Westport Innovations seems like it's finally getting some momentum, largely based on the early success of the ISX12 G engine it's jointly making with Cummins. After selling a couple thousand last year, the expectations are for more than 10,000 deliveries in 2014 as the trucking market starts adopting this -- the first major engine that can meet the power and fuel-efficiency needs for the majority of shippers like UPS and domestic manufacturers like Procter and Gamble, with known, regular routes.
There has already been a recent stumbling block with engines for heavy-duty applications. Last year, Westport discontinued its 15 liter HPDI engine, citing limited demand preventing it from making enough engines to be profitable. Interestingly enough, Cummins just recently delayed the launch of its own 15 liter natural gas engine, citing concerns about the availability of fuel limiting the market -- at least right now. With both Cummins and Westport delaying or scrapping this larger engine, how much of this is tied to concerns about the economy bouncing back? Probably not very much. Cummins' Roe East had this to say:
"My gut feeling is that most of the people buying the 12-liter today have dedicated fueling," East says - or run regular point-to-point routes. "The customer base demanding the 15-liter engine is more likely to run variable routes," he says. "They need to be confident that they can stop at a public station."
It sounds like Cummins is counting on demand for the ISX12 G leading to nat gas refuelers like Clean Energy Fuels and Royal Dutch Shell opening more stations over the first half of 2014, before deciding to commit $30 million in resources to the 15 liter engine. For shippers looking at the ISX12 G, the viability is higher, due to the more regular and predictable nature of the deliveries these trucks make.
Not so fast: Fixed routes are the key
While domestic demand for crude oil is waning, natural gas demand should keep rising for the foreseeable future. Not only has it offset some use of coal to make electricity due to much less dirty emissions, but its use as a transport fuel should continue to grow. Westport works with Canadian National Railways and Caterpillar on engine technology for locomotives, including an LNG tender to supply LNG at the high pressures needed to generate high horsepower.
The three companies are working closely together to co-develop technology to make natural gas-powered locomotives as reliable and efficient as possible. Rail, of course, isn't limited to the availability of fuel: It's pretty easy to know where the trains will run, after all. All in, locomotives, heavy trucks, and coastal on-water shipping (like ferries) use more than 40 billion gallons of diesel domestically, and the vast majority of these vehicles are running regular and predictable routes.
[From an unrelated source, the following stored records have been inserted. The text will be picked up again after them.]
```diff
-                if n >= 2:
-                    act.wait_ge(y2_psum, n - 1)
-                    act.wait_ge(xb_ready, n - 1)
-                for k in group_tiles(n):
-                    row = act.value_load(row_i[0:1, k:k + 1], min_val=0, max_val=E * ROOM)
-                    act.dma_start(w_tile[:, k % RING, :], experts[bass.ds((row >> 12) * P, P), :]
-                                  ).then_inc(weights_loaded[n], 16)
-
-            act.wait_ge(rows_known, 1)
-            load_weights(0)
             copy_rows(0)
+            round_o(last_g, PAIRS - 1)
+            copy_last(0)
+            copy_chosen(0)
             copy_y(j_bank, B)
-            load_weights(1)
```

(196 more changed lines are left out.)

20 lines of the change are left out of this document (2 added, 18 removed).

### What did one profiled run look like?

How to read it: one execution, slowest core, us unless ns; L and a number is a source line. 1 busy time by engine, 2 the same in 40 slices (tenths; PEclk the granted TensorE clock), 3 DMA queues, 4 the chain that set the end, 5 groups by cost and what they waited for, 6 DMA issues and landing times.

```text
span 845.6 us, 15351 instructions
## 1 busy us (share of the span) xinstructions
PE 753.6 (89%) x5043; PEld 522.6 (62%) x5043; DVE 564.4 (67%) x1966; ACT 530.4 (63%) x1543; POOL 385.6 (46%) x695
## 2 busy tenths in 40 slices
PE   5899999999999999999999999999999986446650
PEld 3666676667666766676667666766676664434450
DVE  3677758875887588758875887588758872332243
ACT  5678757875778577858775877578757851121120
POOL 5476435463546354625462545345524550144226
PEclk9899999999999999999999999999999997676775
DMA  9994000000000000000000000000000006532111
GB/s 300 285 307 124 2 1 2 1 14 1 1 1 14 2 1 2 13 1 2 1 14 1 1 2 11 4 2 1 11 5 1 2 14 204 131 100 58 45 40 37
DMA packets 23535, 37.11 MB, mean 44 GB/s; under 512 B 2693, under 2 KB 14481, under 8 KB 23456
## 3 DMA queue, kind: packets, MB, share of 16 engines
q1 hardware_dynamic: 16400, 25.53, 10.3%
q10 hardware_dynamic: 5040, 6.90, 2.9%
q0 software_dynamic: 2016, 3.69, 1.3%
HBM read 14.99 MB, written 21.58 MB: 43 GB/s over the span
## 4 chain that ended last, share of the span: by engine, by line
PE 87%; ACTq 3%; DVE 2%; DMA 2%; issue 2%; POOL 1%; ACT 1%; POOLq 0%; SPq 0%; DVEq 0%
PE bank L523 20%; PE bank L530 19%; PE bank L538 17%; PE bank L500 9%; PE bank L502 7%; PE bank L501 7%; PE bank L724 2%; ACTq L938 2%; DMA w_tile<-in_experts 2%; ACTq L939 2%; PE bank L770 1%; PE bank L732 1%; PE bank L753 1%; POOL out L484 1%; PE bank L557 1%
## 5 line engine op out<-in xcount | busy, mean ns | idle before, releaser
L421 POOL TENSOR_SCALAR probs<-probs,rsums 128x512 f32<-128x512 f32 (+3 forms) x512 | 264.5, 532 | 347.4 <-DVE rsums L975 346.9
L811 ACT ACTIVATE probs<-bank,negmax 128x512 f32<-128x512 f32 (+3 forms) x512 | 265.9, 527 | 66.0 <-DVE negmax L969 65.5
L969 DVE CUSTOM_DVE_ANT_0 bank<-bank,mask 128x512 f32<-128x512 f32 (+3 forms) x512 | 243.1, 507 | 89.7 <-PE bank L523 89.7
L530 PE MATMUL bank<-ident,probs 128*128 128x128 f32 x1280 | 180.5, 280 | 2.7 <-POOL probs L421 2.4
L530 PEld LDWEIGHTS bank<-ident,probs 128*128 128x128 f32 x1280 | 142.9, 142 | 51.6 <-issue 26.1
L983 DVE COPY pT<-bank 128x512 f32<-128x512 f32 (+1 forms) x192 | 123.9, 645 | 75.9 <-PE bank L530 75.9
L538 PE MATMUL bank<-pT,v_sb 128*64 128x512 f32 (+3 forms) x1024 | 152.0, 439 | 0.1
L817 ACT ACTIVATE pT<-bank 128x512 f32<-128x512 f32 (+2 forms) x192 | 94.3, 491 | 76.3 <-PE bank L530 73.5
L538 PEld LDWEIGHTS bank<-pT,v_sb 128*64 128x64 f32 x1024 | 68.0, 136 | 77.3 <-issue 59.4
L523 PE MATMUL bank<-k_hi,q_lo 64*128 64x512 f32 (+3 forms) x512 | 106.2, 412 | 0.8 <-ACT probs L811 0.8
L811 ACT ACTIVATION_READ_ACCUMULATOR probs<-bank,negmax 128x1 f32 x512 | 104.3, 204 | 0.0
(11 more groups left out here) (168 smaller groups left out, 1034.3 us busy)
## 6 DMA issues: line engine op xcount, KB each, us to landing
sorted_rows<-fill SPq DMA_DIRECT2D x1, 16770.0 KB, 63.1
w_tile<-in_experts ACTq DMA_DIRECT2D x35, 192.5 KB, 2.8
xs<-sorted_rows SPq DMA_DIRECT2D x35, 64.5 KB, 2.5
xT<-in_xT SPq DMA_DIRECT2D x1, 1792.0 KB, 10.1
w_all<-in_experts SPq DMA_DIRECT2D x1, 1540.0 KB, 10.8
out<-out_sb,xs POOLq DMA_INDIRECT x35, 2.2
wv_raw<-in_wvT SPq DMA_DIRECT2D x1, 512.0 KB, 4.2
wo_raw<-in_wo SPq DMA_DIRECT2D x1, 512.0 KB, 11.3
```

Production and export growth
Producers like Ultra Petroleum should continue to prosper, and exporters like Cheniere Energy should thrive. Natural gas prices are unlikely to collapse again, as demand picks up to match production growth. A big part of this growth will be from exports of natural gas at liquefaction and export terminals like the Sabine Pass project that Cheniere is building in Louisiana. The first of its kind in the U.S., this facility will be able to process and export up to 27 million metric tons annually (mtpa), all for export. Opening in 2015, this multi-billion dollar project will be the first of several to open over the next five years. With foreign markets like Japan and the U.K. having high demand and no domestic source of gas, the premium price Cheniere and its partners can charge will make exports viable and profitable, not to mention completely independent of domestic employment.
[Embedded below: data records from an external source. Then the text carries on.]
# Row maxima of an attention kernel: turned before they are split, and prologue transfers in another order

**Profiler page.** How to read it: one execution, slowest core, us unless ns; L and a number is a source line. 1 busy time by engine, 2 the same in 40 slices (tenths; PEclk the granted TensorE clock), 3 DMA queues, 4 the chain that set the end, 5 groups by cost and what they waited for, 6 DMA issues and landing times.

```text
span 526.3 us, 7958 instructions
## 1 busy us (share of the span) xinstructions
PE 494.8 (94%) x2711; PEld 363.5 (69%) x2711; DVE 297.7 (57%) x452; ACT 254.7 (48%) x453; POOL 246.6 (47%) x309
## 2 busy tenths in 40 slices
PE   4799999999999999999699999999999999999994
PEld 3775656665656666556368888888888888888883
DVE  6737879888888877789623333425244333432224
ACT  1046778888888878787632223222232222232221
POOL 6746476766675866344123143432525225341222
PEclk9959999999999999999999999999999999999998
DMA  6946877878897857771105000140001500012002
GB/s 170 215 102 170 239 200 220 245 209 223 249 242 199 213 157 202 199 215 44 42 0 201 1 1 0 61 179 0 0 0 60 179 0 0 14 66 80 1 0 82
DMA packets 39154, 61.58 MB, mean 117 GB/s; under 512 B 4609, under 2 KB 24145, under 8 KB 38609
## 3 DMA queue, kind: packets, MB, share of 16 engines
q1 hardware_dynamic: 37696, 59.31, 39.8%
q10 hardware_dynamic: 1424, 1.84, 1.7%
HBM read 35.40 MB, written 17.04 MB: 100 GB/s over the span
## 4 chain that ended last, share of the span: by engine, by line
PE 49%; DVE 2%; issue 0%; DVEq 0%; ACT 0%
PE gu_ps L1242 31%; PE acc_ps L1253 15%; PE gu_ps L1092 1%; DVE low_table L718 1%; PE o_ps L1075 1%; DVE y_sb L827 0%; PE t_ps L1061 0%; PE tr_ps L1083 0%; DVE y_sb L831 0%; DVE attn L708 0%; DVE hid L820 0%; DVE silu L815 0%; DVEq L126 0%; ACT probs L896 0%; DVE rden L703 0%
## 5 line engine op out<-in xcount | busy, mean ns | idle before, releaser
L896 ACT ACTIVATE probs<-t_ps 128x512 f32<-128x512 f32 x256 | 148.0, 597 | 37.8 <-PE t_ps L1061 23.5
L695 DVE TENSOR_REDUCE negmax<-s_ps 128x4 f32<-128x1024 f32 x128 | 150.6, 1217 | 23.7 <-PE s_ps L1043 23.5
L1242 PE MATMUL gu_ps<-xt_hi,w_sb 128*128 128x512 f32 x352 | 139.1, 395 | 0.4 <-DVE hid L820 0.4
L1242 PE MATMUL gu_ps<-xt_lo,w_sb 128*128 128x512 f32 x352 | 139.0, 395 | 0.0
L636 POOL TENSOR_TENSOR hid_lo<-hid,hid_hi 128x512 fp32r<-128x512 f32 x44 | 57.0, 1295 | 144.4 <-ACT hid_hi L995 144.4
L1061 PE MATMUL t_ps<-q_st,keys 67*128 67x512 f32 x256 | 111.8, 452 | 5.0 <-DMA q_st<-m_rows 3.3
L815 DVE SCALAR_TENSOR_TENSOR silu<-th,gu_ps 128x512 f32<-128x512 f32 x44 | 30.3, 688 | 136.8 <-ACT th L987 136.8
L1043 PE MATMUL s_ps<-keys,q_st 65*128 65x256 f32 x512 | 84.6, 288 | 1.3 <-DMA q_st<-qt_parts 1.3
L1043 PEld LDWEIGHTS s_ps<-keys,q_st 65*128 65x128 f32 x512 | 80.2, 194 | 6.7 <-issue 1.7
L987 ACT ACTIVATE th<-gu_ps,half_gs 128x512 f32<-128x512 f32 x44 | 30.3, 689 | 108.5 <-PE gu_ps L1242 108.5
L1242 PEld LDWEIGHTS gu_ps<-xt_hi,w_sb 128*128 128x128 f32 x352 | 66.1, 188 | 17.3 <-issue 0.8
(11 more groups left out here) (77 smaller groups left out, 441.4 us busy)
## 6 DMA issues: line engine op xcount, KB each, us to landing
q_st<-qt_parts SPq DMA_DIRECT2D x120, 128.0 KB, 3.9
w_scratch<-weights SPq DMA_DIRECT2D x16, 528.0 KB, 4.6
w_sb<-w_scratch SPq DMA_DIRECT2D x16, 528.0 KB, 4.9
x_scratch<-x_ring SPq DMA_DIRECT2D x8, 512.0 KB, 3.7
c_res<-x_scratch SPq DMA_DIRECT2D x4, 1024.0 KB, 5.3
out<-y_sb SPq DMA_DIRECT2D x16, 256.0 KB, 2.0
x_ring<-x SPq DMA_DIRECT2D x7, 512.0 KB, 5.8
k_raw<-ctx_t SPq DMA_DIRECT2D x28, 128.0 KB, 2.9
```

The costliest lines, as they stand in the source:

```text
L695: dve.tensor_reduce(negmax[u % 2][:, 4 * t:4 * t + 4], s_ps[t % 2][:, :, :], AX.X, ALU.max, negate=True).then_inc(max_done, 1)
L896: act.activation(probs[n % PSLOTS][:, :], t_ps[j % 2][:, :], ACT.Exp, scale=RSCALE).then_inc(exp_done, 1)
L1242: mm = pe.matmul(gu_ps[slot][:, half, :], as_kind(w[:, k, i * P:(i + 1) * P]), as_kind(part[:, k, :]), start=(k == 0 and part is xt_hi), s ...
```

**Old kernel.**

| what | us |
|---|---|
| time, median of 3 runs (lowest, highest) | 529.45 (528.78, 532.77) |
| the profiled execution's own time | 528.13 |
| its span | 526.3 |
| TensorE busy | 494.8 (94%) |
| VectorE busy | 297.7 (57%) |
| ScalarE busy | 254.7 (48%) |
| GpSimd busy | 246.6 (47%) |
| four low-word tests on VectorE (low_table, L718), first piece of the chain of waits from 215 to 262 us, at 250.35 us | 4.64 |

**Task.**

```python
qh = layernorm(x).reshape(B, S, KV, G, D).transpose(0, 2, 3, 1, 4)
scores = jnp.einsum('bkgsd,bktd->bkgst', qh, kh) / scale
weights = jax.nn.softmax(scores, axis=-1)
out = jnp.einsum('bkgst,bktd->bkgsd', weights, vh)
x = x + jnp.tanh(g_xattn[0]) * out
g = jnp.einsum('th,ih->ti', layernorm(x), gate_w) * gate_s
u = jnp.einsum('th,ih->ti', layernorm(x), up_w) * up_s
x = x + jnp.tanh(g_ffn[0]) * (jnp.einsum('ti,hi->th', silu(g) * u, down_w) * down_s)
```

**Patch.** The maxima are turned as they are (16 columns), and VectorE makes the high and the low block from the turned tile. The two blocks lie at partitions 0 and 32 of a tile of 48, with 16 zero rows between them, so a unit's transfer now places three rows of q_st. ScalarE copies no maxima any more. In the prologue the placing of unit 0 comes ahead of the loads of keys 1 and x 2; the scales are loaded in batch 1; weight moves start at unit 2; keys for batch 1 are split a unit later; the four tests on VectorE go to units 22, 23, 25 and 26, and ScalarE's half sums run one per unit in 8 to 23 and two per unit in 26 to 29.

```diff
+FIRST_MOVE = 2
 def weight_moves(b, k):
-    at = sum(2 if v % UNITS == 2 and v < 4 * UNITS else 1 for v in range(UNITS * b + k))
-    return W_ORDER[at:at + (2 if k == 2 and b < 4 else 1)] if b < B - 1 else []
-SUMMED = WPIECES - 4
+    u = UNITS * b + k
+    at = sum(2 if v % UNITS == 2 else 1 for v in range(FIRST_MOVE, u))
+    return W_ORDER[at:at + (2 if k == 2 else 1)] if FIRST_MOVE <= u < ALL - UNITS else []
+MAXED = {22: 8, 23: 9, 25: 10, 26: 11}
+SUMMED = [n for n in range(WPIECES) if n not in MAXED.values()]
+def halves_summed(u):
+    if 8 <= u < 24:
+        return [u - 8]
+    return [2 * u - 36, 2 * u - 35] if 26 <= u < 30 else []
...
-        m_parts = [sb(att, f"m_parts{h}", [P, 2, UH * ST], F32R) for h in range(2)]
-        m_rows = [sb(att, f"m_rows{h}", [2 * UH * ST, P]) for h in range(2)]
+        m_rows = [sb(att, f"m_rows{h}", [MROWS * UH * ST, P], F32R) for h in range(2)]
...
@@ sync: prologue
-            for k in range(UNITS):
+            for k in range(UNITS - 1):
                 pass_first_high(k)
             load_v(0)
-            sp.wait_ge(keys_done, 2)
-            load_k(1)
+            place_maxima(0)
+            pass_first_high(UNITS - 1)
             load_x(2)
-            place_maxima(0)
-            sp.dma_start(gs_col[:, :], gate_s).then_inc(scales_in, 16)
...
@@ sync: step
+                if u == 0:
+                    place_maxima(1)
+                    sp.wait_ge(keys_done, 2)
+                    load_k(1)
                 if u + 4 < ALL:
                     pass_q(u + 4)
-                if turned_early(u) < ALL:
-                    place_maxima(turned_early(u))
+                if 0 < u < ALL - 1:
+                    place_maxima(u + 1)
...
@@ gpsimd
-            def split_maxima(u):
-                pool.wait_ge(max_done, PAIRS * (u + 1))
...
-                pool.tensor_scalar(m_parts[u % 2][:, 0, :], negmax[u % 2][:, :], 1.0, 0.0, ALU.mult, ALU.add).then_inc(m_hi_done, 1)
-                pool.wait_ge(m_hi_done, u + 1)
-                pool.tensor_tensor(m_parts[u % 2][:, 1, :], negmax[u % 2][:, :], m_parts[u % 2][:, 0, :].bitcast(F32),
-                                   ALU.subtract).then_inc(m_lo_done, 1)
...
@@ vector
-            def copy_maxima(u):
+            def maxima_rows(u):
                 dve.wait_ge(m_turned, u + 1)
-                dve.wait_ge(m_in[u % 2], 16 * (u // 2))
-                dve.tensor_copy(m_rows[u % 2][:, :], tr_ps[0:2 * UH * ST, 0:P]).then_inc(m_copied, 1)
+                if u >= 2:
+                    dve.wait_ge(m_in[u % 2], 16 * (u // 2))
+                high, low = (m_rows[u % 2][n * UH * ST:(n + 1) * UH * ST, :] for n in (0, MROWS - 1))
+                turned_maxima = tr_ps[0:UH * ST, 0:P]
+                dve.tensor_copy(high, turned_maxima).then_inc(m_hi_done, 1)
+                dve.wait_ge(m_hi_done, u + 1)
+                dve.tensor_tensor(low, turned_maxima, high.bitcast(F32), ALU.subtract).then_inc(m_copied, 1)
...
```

Ultra Petroleum will be a direct beneficiary of this expansion in exports, with a large part of its business being natural gas production. Even its oil business -- which it grew significantly with the recent acquisition in the Uinta Basin in Utah -- is unlikely to be a burden even as domestic demand for oil dries up. According to the press release, the company can produce profitably from this area, with oil production costs (Brent crude is currently over $100) "well below" $75 per barrel in this region.
Domestic energy and natural gas vehicles are a bright spot
Concerns about the jobs picture casting a shadow over any of these companies is overblown. Cheap domestic energy is actually a source of job growth in many areas, and has given companies like Cummins and Westport reason to build in North America. For long-term investors looking at the whole picture, this could be a great place to invest.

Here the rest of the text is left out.